Are there different subtypes of language disorder?

Developmental Language Disorder (DLD) is a broad category that encompasses a wide range of problems (Bishop et al, 2017). Some students may struggle to formulate complex, or even simple sentences; they may miss off grammatical inflections indicating verb tense or number, or experience other grammatical difficulties. For others, a small vocabulary, alongside difficulties learning new words and understanding the connections between words seems to be the main issue.

Other students may have trouble following instructions, or remembering and understanding large amounts of spoken information, even though they know the individual words contained within it. Some may have good understanding and sentence formulation skills but have specific difficulties in the area of pragmatics.

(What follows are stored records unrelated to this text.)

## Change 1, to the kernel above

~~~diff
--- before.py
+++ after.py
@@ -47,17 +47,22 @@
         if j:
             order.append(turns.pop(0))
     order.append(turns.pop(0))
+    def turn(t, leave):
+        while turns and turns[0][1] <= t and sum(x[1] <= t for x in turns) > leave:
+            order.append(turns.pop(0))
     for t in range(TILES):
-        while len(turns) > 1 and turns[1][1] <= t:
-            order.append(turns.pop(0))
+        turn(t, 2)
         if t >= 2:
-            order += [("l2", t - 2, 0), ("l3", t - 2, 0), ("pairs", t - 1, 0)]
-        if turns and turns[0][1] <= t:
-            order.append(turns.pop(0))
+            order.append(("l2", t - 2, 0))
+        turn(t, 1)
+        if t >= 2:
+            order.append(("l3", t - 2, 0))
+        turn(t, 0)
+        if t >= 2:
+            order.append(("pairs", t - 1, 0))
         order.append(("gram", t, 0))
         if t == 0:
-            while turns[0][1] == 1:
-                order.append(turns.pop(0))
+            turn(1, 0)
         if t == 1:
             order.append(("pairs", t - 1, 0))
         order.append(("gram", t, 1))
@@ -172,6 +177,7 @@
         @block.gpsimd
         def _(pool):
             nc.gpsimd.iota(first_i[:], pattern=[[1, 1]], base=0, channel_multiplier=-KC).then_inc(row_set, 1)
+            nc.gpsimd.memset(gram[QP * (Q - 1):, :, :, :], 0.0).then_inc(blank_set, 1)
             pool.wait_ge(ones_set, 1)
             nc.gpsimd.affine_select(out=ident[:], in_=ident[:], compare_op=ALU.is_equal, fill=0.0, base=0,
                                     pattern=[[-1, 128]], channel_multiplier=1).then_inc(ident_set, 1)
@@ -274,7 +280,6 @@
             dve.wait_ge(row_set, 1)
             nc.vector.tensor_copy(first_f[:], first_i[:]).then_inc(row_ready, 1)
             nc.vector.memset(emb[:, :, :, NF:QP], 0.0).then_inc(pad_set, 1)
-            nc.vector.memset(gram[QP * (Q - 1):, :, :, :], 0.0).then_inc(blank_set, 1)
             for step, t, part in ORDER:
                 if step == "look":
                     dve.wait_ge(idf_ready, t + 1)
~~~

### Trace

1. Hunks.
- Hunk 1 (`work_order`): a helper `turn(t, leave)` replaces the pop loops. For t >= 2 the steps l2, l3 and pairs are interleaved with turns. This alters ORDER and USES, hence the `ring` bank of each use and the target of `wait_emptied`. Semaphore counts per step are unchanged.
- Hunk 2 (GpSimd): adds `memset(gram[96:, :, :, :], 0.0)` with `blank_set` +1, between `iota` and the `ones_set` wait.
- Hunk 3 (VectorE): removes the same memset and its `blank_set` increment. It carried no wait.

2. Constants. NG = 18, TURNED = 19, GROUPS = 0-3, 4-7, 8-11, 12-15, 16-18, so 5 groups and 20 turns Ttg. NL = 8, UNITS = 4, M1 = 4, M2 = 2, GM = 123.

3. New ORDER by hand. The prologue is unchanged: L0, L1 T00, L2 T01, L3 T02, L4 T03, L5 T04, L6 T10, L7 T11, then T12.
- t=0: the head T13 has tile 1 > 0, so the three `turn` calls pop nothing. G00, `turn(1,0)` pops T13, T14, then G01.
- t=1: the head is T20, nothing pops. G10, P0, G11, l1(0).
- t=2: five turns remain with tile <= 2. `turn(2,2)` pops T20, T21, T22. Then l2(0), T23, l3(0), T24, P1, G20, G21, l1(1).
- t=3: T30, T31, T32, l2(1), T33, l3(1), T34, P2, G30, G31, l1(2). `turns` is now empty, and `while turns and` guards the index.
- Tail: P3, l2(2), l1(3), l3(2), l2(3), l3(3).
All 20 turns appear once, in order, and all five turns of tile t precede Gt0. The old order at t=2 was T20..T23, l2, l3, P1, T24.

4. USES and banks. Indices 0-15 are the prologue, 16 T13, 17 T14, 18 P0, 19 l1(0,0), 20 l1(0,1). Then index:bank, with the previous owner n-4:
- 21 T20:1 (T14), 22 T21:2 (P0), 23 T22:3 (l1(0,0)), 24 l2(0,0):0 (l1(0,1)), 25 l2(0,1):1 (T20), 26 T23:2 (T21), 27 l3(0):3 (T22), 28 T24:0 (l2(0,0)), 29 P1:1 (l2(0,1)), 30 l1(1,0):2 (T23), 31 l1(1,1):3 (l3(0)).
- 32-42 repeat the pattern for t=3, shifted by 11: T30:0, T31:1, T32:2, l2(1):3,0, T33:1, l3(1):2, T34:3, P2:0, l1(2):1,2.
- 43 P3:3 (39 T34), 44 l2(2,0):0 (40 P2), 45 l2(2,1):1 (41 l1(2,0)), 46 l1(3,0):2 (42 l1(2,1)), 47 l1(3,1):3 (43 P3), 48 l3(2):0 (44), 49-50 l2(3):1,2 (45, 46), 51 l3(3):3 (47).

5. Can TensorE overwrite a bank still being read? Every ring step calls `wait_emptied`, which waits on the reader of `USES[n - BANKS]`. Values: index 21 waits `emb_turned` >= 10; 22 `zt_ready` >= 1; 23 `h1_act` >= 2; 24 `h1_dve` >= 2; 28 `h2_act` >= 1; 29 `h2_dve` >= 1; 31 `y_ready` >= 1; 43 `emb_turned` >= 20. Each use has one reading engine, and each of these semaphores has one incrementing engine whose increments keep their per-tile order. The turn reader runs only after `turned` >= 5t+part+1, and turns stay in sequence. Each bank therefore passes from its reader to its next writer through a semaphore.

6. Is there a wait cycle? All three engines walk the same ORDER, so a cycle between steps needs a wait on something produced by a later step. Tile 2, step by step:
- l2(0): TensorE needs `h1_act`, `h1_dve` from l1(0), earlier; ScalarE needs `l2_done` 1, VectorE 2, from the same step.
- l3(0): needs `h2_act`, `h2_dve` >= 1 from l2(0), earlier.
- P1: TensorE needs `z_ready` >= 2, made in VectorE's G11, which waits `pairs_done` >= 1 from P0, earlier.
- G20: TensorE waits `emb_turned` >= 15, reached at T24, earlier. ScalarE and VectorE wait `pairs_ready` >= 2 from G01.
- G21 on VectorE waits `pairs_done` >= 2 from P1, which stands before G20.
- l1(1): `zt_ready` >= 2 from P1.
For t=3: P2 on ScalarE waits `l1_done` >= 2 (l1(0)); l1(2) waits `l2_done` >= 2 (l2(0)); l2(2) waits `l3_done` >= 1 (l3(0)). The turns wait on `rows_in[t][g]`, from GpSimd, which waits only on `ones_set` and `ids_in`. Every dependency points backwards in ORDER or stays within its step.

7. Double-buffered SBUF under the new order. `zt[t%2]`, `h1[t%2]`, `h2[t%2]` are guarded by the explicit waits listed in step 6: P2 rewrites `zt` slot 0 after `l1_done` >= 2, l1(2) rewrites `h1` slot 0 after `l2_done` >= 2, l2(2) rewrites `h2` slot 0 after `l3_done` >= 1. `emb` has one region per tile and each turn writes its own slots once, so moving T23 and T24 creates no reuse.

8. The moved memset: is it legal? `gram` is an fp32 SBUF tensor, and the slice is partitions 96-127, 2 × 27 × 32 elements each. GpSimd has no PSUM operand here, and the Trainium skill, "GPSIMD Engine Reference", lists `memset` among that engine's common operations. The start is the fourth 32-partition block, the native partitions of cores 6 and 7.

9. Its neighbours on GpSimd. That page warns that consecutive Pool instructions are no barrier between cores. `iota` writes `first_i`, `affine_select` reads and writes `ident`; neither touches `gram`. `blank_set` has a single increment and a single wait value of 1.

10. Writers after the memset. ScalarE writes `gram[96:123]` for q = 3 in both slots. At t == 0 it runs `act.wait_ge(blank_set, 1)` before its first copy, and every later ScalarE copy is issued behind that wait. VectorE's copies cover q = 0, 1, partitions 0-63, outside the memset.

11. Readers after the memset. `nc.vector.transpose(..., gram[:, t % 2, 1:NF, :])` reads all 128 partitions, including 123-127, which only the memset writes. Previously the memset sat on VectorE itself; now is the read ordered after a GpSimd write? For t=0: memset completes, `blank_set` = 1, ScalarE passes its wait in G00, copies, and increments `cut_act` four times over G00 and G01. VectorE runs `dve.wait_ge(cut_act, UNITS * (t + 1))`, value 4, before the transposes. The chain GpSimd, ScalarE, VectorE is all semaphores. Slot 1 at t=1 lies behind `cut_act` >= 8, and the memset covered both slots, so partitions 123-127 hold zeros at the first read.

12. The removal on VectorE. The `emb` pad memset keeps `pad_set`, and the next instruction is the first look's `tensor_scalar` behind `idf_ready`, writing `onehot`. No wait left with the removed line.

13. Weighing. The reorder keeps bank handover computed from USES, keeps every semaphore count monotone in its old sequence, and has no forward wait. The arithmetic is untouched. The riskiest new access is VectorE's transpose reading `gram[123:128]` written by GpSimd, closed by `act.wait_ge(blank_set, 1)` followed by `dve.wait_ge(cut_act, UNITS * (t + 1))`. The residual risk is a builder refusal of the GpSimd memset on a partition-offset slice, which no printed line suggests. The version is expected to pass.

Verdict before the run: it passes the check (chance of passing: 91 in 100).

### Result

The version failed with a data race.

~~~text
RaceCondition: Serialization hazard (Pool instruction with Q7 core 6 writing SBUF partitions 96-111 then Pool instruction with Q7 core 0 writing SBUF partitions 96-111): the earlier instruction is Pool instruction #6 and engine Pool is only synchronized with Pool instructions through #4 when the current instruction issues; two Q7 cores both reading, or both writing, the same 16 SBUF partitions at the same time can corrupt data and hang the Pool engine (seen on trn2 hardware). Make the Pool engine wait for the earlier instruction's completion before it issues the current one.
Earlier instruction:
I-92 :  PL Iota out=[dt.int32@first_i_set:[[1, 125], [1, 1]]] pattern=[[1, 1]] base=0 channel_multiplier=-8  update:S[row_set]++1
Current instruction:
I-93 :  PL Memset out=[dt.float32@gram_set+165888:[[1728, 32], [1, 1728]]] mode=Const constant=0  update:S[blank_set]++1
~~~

I have one student, for example, with weak inference skills, who struggles to make himself understood, even though his oral sentences are basically okay. When he speaks, his thoughts come out in a jumble, and he fails to consider what his conversation partner is likely to know already, either giving too little, or too much information.

Do all of these students have the same problem? Or is the nature, and cause of their difficulties diverse? There have been attempts over the years to identify different subgroups within the broader category of DLD. You may have used the terms “receptive language disorder” or “expressive language disorder” yourself. The term “Pragmatic Language Impairment” has also been used to describe children with social and pragmatic difficulties who do not meet the criteria for Autistic Spectrum Disorder (ASD).

However, when a group of international experts met in 2016 to attempt to reach a consensus on a range of issues, they were unable to agree on different subgroup classifications. They observed that the categories of receptive and expressive language disorder were rather “gross” and that subcategories were not stable over time (Bishop et al, 2017).

In some longitudinal studies, researchers attempting to classify children into different subgroups found that those children moved fluidly between those groups over time (Paul & Norbury, 2012). So a child who was originally placed into a vocabulary group or a receptive language group might have ended up in a group for children with expressive language difficulties by the end of the study. This brings into question the integrity of these subcategory classifications, and the utility of imposing them on the broader category of DLD, at least given our current understanding.

What these results do seem to suggest, is that whilst language disorders are chronic, the way that they manifest appears to change over time. This is likely due to a mixture of internal shifts as well as external factors such as successful intervention, combined with the increasing demands of new contexts, which may reveal difficulties across other areas.

So, a child initially identified with oral language difficulties may gradually overcome those, only for difficulties with more complex written language to emerge as they grow older. Instead of treating these as two separate difficulties, it seems more likely that they are different manifestations of the same underlying problem.

Finally, just as language disorders do not divide neatly into different subtypes, the boundaries between different neurodevelopmental disorders such as DLD, dyslexia and ASD may be less clear-cut than is commonly assumed. Until we fully understand the underlying mechanisms beneath these conditions, we are limited to what we see on the surface.

For more information on whether there is a difference between language disadvantage and language disorder, please see my next post: https://secondaryschoolslt.wordpress.com/2026/03/06/language-disorders-is-there-a-difference-between-disadvantage-and-disorder/

Notes

Bishop DVM, Snowling MJ, Thompson PA, Greenhalgh T, CATALISE consortium (2016) CATALISE: A Multinational and Multidisciplinary Delphi Consensus Study. Identifying Language Impairments in Children. PLoS ONE 11(7): e0158753.

Bishop, D.V.M., Snowling, M.J., Thompson, P.A., Greenhalgh, T., and the CATALISE-2 consortium (2017). ​ Phase 2 of CATALISE: a multinational and multidisciplinary Delphi consensus study of problems with language development: Terminology. ​ Journal of Child Psychology and Psychiatry, 58(10), pp. ​ 1068–1080.

Paul, R. and Norbury, C. (2012) Language Disorders from Infancy Through Adolescence: Listening, Speaking, Reading, Writing, and Communicating. 4th edn. St. Louis, MO: Elsevier.